PROBLEM DETAILS:
Copy out every line from the records that includes "ready".

DATA EXCERPTS:

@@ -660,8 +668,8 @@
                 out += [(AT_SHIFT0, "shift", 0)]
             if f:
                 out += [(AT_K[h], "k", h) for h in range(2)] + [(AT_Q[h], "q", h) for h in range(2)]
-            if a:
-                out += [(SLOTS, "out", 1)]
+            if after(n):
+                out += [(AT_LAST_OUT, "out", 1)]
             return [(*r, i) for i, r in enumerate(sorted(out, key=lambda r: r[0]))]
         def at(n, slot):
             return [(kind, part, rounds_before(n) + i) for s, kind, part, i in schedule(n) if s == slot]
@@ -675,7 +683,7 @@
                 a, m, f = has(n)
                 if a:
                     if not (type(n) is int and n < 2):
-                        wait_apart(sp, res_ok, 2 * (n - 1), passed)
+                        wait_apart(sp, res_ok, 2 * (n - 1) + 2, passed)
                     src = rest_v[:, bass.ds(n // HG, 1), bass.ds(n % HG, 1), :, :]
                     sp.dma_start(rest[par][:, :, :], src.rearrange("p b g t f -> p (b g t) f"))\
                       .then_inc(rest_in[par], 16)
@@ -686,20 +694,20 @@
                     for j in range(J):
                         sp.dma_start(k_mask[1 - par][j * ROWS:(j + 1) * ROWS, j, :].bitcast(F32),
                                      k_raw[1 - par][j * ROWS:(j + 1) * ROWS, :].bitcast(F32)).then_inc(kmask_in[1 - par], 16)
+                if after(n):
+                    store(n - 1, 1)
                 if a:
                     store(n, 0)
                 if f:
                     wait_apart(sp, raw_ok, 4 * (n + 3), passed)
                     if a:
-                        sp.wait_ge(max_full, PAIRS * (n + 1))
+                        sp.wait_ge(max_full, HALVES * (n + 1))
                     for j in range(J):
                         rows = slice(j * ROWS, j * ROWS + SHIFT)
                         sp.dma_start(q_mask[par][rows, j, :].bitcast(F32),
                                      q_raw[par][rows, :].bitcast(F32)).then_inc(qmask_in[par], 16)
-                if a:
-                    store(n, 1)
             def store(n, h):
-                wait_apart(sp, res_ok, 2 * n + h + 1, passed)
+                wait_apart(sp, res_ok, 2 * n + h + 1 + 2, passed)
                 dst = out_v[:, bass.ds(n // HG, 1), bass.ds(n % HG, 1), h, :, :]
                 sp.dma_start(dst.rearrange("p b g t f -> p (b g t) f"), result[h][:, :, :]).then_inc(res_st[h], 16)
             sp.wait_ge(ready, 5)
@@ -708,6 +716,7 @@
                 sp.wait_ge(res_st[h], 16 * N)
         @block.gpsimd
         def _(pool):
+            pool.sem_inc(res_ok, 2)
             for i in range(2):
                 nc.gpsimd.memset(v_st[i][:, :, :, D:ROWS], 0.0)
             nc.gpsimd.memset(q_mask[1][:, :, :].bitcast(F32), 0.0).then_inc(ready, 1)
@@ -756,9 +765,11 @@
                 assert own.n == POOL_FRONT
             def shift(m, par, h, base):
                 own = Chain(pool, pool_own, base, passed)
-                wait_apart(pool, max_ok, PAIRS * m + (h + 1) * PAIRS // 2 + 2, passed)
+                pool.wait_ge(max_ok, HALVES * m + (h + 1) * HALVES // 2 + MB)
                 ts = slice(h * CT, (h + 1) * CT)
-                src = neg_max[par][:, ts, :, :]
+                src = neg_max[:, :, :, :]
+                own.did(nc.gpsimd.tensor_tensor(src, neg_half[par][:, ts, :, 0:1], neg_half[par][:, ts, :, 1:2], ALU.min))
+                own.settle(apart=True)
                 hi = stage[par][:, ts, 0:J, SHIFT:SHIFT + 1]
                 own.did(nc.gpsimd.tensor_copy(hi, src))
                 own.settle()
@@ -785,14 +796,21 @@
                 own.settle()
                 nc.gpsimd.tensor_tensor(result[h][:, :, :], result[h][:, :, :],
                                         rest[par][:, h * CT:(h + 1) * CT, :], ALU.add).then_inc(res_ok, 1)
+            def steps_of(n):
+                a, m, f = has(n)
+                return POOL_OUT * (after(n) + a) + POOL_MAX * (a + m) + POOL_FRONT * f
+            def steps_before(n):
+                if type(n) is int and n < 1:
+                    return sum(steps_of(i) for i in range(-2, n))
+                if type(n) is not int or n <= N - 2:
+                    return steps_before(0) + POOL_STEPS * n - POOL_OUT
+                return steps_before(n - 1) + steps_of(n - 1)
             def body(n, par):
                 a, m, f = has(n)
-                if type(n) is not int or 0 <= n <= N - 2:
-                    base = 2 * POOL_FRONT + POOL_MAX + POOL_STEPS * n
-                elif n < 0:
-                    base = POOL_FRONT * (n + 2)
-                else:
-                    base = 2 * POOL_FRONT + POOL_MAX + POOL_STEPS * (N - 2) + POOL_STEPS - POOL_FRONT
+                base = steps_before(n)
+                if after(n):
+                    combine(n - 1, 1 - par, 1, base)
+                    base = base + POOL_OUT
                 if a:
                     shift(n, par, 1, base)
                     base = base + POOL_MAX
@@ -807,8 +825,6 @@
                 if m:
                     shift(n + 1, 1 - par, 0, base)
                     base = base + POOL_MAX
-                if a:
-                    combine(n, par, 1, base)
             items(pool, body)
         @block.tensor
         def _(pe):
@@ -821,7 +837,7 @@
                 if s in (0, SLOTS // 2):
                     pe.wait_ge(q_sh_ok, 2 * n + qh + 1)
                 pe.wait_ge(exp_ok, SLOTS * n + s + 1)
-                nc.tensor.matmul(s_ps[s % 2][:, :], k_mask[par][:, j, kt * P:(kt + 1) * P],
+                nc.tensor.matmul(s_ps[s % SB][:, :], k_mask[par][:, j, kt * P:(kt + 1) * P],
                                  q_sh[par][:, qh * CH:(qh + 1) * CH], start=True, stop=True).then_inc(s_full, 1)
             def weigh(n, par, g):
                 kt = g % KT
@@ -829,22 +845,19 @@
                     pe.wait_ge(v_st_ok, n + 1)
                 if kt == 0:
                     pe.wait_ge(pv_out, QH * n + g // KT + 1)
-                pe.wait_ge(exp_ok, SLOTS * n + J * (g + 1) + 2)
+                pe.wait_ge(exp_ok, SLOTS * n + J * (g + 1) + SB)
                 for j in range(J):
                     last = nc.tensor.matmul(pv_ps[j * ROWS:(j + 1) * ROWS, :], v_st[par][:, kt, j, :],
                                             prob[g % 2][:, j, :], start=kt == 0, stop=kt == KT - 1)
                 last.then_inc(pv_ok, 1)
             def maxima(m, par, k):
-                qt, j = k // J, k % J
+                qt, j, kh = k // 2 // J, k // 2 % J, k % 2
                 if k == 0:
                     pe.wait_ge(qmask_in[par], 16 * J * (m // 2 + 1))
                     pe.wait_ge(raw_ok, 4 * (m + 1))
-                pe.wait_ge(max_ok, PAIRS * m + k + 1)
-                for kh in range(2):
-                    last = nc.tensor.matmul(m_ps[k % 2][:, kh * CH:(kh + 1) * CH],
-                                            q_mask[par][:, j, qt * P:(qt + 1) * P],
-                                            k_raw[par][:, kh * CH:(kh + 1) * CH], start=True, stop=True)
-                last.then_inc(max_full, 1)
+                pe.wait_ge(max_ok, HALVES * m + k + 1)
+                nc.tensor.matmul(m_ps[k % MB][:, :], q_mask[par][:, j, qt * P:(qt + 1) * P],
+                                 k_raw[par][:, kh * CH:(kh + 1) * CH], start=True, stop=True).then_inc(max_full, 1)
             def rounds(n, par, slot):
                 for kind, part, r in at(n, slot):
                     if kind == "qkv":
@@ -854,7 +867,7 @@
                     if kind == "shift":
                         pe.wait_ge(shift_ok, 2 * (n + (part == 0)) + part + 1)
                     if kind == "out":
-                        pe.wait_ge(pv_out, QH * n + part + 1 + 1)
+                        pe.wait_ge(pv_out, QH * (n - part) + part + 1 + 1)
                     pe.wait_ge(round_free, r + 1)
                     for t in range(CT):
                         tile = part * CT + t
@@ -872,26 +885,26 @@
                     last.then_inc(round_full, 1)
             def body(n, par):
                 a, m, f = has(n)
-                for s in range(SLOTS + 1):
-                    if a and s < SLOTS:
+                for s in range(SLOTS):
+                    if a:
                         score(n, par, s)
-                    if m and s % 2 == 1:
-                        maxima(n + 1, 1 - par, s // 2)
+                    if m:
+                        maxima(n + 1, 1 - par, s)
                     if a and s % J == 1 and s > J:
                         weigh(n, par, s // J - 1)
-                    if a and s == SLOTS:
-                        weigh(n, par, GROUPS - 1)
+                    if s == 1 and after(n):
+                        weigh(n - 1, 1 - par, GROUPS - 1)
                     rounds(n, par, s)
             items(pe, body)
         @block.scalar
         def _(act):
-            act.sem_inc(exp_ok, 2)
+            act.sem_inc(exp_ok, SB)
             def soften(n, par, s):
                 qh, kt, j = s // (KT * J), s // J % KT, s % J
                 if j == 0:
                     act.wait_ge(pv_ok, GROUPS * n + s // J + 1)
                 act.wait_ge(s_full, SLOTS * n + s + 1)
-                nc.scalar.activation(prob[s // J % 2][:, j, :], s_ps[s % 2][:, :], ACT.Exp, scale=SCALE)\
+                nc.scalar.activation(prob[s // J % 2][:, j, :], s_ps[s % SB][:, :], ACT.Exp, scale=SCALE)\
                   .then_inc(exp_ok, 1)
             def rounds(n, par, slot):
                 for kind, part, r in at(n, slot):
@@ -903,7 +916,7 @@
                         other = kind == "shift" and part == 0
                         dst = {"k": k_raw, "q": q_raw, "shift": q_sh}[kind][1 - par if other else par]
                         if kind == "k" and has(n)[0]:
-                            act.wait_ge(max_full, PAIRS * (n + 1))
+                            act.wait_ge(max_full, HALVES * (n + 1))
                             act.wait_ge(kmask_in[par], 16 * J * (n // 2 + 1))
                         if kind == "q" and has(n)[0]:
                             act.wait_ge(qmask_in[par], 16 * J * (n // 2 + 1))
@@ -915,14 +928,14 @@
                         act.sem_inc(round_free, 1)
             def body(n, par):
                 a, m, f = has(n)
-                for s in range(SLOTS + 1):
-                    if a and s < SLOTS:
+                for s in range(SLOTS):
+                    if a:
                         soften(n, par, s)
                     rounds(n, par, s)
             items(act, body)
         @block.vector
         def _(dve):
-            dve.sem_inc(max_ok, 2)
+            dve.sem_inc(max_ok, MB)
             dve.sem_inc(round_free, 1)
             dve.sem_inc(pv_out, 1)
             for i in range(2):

SOLUTION TO THE EXERCISE:
             sp.wait_ge(ready, 5)
             nc.gpsimd.memset(q_mask[1][:, :, :].bitcast(F32), 0.0).then_inc(ready, 1)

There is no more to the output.